まつりは苛々していた。クリスマスは刻々と迫っているのに、瀬川要とはあれ以来会っていない。まだ会う勇気がなかった。
――あと、三日しかない。もう無理かも。
小遣いを溜めて買った黒い皮手袋は、部屋に大事に置いてある。まつりは諦めかけていた。

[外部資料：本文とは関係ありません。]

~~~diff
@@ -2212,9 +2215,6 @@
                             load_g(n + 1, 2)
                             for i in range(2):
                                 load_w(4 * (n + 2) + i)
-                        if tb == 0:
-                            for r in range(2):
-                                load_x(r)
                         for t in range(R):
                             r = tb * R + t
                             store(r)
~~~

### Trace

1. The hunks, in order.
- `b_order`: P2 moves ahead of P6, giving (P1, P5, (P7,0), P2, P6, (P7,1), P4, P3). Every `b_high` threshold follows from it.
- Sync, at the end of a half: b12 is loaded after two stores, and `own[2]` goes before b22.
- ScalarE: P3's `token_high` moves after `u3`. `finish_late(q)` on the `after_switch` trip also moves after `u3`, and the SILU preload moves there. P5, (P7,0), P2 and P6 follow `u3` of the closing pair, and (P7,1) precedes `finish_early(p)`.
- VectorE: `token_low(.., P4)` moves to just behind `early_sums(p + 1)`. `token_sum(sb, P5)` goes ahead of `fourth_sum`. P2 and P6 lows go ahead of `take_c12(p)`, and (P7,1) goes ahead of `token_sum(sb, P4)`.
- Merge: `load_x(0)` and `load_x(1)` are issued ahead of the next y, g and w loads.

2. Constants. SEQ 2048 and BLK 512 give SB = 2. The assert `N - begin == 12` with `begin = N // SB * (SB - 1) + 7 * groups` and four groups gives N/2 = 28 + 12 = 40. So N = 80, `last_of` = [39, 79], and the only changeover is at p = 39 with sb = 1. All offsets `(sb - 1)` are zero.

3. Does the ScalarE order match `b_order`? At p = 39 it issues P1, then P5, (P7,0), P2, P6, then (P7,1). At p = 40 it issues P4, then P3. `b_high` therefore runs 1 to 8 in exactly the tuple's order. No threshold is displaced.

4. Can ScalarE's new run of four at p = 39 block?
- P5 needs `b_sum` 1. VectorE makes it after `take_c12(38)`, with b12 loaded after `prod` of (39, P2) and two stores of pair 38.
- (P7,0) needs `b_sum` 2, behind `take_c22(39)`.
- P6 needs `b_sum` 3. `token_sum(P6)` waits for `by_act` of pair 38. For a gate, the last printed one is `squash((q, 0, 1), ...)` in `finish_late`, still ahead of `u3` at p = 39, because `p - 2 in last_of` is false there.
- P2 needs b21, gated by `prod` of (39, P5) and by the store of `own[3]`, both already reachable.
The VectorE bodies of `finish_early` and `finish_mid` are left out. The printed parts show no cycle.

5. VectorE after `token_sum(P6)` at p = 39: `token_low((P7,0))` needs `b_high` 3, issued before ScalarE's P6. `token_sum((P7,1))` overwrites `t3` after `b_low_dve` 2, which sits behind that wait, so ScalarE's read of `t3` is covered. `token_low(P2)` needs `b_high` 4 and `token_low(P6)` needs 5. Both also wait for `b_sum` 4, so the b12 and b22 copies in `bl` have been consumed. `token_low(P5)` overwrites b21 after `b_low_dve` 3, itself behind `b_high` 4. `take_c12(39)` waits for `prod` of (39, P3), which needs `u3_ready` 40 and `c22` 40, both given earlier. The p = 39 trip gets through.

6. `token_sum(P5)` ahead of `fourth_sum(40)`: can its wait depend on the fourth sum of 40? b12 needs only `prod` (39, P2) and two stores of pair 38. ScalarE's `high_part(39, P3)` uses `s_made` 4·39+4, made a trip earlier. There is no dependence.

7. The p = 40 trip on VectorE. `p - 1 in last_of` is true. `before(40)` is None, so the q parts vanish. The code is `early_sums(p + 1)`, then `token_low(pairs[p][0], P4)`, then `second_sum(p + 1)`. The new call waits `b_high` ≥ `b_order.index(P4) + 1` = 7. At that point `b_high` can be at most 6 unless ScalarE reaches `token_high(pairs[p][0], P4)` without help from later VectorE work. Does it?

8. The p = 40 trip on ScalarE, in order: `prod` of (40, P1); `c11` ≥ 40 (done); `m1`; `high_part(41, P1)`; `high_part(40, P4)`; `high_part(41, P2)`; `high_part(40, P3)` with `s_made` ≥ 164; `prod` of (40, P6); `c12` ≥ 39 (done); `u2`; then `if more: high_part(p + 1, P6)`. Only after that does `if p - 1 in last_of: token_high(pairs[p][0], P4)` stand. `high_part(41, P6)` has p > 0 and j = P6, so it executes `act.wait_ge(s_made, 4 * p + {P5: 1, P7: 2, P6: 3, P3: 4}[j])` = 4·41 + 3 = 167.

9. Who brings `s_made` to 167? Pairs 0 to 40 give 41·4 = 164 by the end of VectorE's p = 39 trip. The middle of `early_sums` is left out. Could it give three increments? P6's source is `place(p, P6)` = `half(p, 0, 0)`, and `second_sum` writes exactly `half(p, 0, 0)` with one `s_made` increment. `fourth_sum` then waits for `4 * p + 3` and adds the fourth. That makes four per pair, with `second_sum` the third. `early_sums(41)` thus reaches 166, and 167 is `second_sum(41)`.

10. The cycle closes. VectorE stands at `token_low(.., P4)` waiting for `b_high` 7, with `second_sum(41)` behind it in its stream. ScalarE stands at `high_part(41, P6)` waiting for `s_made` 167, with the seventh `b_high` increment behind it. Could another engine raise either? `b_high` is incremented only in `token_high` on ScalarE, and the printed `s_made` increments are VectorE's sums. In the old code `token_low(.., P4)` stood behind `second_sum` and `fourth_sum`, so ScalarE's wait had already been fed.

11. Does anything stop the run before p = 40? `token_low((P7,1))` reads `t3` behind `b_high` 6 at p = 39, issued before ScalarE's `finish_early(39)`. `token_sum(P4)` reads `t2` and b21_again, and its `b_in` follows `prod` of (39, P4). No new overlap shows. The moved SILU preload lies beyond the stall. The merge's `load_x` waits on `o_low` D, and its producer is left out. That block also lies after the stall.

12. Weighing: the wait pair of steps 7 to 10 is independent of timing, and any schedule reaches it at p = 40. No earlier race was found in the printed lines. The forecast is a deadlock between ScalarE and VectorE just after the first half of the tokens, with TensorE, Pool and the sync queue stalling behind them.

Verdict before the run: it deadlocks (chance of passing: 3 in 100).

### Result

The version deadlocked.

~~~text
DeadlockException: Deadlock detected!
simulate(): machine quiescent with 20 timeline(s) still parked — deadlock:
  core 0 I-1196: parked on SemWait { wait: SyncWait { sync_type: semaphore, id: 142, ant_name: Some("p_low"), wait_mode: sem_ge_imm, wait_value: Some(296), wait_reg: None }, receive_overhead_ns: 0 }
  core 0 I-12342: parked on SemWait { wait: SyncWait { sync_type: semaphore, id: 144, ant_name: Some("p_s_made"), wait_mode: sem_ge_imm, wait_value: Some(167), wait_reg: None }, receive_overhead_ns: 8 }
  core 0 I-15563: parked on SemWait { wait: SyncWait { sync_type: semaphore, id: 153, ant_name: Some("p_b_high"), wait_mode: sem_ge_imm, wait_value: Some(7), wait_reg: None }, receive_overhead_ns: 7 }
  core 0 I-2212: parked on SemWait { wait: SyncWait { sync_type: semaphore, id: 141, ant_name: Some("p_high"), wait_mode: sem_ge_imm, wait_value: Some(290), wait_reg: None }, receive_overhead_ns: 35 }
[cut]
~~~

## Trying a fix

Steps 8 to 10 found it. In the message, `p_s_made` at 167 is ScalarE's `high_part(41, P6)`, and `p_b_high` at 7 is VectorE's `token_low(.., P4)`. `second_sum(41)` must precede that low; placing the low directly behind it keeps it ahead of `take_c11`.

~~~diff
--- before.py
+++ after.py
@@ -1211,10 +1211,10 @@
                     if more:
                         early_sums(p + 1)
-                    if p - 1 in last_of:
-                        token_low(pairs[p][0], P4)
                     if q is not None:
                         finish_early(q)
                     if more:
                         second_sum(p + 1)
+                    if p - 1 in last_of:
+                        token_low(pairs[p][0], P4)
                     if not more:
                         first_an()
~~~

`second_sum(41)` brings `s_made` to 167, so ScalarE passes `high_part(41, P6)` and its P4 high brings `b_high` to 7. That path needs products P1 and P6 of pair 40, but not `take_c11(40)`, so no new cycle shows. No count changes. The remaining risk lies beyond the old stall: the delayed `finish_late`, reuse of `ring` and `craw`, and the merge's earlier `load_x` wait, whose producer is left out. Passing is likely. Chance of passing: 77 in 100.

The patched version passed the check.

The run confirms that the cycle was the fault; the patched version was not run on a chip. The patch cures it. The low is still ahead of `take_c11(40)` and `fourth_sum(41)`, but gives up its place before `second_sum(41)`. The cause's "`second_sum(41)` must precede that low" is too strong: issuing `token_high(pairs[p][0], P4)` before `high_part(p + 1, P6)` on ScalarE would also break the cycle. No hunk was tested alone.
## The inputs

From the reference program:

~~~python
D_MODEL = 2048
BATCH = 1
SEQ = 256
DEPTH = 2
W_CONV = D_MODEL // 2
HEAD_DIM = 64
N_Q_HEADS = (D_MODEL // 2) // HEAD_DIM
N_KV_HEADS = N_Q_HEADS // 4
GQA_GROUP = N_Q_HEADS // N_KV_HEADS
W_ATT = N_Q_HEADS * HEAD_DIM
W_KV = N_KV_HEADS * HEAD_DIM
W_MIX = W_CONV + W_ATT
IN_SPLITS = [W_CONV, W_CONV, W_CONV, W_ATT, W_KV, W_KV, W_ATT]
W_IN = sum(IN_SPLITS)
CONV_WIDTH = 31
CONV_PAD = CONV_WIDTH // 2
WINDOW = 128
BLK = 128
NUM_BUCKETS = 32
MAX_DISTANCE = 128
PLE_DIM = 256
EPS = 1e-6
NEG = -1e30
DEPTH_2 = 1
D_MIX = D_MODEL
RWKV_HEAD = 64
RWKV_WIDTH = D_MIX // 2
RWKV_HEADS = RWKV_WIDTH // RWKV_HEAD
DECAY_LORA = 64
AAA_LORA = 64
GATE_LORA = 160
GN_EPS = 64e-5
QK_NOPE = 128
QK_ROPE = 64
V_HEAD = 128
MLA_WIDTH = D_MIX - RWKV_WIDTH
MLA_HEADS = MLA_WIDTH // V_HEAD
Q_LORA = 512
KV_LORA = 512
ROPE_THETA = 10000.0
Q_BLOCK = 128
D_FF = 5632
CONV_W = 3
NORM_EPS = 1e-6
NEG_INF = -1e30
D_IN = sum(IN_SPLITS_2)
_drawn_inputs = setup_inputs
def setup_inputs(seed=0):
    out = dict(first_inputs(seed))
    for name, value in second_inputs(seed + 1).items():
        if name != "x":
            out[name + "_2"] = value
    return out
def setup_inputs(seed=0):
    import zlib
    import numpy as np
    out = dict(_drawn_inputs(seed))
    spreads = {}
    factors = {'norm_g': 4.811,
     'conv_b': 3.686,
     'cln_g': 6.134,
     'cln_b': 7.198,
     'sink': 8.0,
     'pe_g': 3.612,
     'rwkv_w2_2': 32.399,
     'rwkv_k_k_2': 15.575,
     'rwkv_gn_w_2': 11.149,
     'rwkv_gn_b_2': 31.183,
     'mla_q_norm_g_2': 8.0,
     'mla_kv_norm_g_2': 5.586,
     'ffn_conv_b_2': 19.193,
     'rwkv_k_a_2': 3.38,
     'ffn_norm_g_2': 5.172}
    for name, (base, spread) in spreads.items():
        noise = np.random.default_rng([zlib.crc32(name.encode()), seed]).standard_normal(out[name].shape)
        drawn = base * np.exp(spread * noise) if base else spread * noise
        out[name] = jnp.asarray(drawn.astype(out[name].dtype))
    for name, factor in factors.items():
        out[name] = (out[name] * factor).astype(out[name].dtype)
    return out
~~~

「ごめんね、彼氏と約束しちゃって。まつりはクリスマスどうするの?」
放課後の教室で、友達は嬉しそうに、でもすまなさそうに肩をすくめた。
「家でケーキでも食べようっかな?」
まつりはおどけて見せた。友達は彼氏と過ごすのだ。それで焦っているというわけではないが、瀬川要のことをすっきりしないままにしておきたくない。
振られたとしても後悔しないように告白しよう。ようやく気持がそこまでたどり着いた所だった。
「矢萩、クリスマスは一人だって?」
放課後、萩原紀がにやにやしながら廊下で声をかけてきた。
「大きなお世話! 萩原君には関係ないでしょ!」
「俺、付き合ってやってもいいよ」
「えっ?」
「まだ、この前の奴のこと好きなのか」
「萩原君には関係ない――」
まつりはそう言いかけたが、萩原紀の真面目な顔に言葉を詰まらせた。
「あのさ、本当に……俺、あいているから。じゃ!」
萩原紀はそう言って廊下を走り去った。
「萩原君?」
――なに? 今の。私のこと心配してくれたの?
まつりはあっけにとられ、そして、くすりと笑ってしまった。まつりの心がちょっとだけ温かくなった。気持が明るくなると、降ってくる雪までもが柔らかな暖かいものに感じられた。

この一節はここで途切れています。